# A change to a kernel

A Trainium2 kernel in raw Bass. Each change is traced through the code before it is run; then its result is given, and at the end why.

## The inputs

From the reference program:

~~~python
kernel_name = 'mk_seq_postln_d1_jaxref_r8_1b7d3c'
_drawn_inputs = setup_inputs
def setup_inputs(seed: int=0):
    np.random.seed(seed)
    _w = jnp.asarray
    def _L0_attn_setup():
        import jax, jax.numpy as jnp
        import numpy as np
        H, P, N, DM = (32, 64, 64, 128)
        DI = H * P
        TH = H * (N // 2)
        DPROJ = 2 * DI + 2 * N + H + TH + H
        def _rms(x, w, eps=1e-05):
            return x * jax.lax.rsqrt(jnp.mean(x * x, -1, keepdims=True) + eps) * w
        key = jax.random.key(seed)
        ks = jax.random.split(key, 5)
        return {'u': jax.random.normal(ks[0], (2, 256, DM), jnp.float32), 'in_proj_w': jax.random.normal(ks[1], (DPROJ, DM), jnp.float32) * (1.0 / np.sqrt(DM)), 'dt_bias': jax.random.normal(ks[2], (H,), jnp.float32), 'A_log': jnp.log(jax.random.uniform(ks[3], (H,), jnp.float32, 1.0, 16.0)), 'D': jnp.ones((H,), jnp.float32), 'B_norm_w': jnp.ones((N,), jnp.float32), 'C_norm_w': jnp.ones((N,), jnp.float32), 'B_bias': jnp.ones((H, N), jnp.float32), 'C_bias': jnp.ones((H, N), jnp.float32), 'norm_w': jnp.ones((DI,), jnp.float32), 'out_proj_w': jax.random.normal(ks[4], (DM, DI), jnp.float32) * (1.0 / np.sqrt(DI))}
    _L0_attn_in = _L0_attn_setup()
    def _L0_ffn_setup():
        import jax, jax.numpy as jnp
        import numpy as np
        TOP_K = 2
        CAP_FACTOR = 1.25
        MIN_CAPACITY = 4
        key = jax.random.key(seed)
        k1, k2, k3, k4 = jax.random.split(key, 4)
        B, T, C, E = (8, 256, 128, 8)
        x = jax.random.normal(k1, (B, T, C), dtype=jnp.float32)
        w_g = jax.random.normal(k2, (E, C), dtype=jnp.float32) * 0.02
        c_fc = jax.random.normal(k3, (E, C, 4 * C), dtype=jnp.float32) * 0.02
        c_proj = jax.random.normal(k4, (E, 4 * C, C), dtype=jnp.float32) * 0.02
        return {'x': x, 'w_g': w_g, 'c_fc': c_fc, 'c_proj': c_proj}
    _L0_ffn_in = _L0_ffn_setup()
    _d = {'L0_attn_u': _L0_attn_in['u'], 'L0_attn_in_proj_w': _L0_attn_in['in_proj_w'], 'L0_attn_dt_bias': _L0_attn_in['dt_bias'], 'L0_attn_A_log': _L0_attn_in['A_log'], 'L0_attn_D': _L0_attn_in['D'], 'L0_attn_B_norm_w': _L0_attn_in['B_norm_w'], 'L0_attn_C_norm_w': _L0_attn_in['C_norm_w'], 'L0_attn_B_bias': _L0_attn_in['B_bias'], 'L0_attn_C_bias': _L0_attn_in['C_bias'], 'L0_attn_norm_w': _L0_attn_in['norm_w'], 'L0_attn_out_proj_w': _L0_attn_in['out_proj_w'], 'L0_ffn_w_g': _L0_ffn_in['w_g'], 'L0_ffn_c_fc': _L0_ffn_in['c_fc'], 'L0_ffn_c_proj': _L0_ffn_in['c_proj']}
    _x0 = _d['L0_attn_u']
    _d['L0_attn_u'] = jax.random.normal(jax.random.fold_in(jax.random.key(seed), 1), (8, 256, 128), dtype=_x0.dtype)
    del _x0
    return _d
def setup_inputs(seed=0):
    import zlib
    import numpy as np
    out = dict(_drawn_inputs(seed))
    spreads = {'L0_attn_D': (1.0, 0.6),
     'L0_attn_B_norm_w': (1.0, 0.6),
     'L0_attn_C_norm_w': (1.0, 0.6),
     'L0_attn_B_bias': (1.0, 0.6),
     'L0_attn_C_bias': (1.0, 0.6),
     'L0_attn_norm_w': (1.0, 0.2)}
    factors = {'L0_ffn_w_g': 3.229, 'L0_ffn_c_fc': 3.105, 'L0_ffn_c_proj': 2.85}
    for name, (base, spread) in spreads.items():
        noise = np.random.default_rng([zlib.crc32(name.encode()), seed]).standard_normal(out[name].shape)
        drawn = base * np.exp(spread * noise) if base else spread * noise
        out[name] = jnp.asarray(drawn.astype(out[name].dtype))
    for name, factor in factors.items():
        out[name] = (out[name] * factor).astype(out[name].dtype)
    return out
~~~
=-=-=
The problem – The expected answer is an exact copy of the lines above, beginning at the line with "CAP_FACTOR = 1.25" and ending at the line with "x = jax.random.normal(k1, (B, T, C), dtype=jnp.float32)", with both ends in.

Final answer –
        CAP_FACTOR = 1.25
        MIN_CAPACITY = 4
        key = jax.random.key(seed)
        k1, k2, k3, k4 = jax.random.split(key, 4)
        B, T, C, E = (8, 256, 128, 8)
        x = jax.random.normal(k1, (B, T, C), dtype=jnp.float32)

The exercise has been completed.